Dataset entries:
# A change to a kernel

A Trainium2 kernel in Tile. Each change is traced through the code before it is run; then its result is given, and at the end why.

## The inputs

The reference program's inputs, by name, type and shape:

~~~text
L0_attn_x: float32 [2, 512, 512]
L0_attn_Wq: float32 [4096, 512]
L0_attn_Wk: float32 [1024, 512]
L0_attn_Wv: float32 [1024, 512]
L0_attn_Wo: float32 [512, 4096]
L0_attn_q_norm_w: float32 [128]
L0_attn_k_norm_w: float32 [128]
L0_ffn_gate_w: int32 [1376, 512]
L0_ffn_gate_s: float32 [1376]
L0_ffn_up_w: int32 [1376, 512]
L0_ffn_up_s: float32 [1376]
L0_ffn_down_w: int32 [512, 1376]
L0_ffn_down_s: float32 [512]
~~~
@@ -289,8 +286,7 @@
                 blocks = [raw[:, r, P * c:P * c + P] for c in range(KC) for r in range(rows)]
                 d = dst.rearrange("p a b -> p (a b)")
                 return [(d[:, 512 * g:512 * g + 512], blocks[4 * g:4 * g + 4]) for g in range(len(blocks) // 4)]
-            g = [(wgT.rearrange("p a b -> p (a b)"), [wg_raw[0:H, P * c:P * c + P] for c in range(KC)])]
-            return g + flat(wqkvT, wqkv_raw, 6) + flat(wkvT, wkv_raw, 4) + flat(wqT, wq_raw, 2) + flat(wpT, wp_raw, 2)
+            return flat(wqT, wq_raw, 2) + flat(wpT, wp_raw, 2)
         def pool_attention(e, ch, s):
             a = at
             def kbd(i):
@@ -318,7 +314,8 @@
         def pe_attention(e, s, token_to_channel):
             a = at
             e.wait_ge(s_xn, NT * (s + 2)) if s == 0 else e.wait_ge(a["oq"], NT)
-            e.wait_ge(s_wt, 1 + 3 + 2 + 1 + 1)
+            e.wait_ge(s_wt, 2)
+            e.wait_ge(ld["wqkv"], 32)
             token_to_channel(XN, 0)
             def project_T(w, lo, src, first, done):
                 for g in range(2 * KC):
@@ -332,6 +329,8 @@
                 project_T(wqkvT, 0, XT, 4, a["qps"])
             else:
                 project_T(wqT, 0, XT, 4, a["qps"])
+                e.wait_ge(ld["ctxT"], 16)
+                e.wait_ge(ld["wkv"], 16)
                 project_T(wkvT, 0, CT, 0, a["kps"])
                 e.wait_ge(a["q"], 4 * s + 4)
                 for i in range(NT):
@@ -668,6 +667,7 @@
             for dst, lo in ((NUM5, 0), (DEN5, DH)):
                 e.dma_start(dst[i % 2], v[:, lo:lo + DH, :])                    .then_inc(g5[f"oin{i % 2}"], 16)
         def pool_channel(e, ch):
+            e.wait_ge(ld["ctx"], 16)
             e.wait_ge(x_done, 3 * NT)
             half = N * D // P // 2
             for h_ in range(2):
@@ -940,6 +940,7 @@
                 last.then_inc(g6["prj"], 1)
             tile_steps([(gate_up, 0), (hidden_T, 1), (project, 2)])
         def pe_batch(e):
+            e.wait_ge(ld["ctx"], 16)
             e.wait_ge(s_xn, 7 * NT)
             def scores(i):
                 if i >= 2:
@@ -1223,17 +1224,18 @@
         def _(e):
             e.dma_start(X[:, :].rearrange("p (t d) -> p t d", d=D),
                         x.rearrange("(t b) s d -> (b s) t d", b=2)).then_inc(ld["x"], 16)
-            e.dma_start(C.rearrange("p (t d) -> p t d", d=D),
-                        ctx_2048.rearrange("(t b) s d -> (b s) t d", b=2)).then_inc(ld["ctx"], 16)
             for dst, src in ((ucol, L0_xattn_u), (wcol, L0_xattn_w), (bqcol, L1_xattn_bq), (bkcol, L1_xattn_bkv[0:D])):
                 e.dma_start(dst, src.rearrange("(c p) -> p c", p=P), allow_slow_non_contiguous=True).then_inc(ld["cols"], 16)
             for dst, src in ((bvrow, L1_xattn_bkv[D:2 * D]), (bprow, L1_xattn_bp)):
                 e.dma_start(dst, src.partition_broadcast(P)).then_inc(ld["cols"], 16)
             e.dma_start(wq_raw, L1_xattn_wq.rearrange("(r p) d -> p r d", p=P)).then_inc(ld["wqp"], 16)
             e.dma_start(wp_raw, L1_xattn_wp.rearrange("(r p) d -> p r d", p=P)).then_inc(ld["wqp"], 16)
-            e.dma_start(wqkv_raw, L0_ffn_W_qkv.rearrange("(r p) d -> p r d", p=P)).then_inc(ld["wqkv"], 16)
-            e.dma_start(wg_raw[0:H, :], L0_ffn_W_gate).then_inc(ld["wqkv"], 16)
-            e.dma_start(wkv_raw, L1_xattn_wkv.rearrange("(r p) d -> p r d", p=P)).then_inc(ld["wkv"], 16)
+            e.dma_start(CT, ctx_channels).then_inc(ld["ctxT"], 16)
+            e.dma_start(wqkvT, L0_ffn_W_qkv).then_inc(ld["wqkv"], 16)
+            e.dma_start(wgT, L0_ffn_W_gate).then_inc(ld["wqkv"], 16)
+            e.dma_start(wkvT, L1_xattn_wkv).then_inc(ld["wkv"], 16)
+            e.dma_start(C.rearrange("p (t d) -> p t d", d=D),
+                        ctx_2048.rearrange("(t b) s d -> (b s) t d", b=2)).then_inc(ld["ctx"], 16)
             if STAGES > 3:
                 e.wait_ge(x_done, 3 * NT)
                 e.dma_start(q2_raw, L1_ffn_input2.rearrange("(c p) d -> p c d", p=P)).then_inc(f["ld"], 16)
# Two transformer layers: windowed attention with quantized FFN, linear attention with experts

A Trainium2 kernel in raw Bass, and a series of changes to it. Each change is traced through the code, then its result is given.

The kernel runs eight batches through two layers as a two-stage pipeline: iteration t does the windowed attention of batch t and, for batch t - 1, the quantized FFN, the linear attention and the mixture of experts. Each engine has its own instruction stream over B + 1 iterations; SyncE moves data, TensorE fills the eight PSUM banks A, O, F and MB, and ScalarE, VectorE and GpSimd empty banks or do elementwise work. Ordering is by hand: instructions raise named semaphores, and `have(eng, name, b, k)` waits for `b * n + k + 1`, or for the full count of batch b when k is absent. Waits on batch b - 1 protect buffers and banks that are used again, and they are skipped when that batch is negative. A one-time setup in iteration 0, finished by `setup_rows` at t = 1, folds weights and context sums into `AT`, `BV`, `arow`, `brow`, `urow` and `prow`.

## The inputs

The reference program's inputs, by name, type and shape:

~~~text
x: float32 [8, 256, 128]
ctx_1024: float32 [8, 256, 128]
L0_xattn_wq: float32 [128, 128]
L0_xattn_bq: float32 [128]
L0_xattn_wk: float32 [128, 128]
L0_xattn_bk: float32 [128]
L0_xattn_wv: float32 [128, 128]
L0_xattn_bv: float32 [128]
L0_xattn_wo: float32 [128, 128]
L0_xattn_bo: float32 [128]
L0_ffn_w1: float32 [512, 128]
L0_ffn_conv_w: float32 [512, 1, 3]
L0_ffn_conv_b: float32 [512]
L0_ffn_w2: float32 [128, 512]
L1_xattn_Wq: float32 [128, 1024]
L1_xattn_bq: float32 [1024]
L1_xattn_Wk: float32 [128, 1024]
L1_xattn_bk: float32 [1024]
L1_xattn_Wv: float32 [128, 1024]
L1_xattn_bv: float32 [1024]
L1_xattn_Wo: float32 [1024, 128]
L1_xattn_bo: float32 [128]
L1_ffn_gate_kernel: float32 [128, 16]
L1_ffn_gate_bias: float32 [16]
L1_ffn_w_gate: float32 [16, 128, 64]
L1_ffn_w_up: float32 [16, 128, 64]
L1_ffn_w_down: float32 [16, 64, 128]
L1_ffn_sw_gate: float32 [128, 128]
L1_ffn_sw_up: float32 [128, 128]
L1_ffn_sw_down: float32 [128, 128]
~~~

■ Your goal
From the data above, output exactly the lines between the one containing "L0_attn_Wo: float32 [512, 4096]" and the one containing "-318,7 +314,8 @@", counting both of them.

■ Task output
L0_attn_Wo: float32 [512, 4096]
L0_attn_q_norm_w: float32 [128]
L0_attn_k_norm_w: float32 [128]
L0_ffn_gate_w: int32 [1376, 512]
L0_ffn_gate_s: float32 [1376]
L0_ffn_up_w: int32 [1376, 512]
L0_ffn_up_s: float32 [1376]
L0_ffn_down_w: int32 [512, 1376]
L0_ffn_down_s: float32 [512]
~~~
@@ -289,8 +286,7 @@
                 blocks = [raw[:, r, P * c:P * c + P] for c in range(KC) for r in range(rows)]
                 d = dst.rearrange("p a b -> p (a b)")
                 return [(d[:, 512 * g:512 * g + 512], blocks[4 * g:4 * g + 4]) for g in range(len(blocks) // 4)]
-            g = [(wgT.rearrange("p a b -> p (a b)"), [wg_raw[0:H, P * c:P * c + P] for c in range(KC)])]
-            return g + flat(wqkvT, wqkv_raw, 6) + flat(wkvT, wkv_raw, 4) + flat(wqT, wq_raw, 2) + flat(wpT, wp_raw, 2)
+            return flat(wqT, wq_raw, 2) + flat(wpT, wp_raw, 2)
         def pool_attention(e, ch, s):
             a = at
             def kbd(i):
@@ -318,7 +314,8 @@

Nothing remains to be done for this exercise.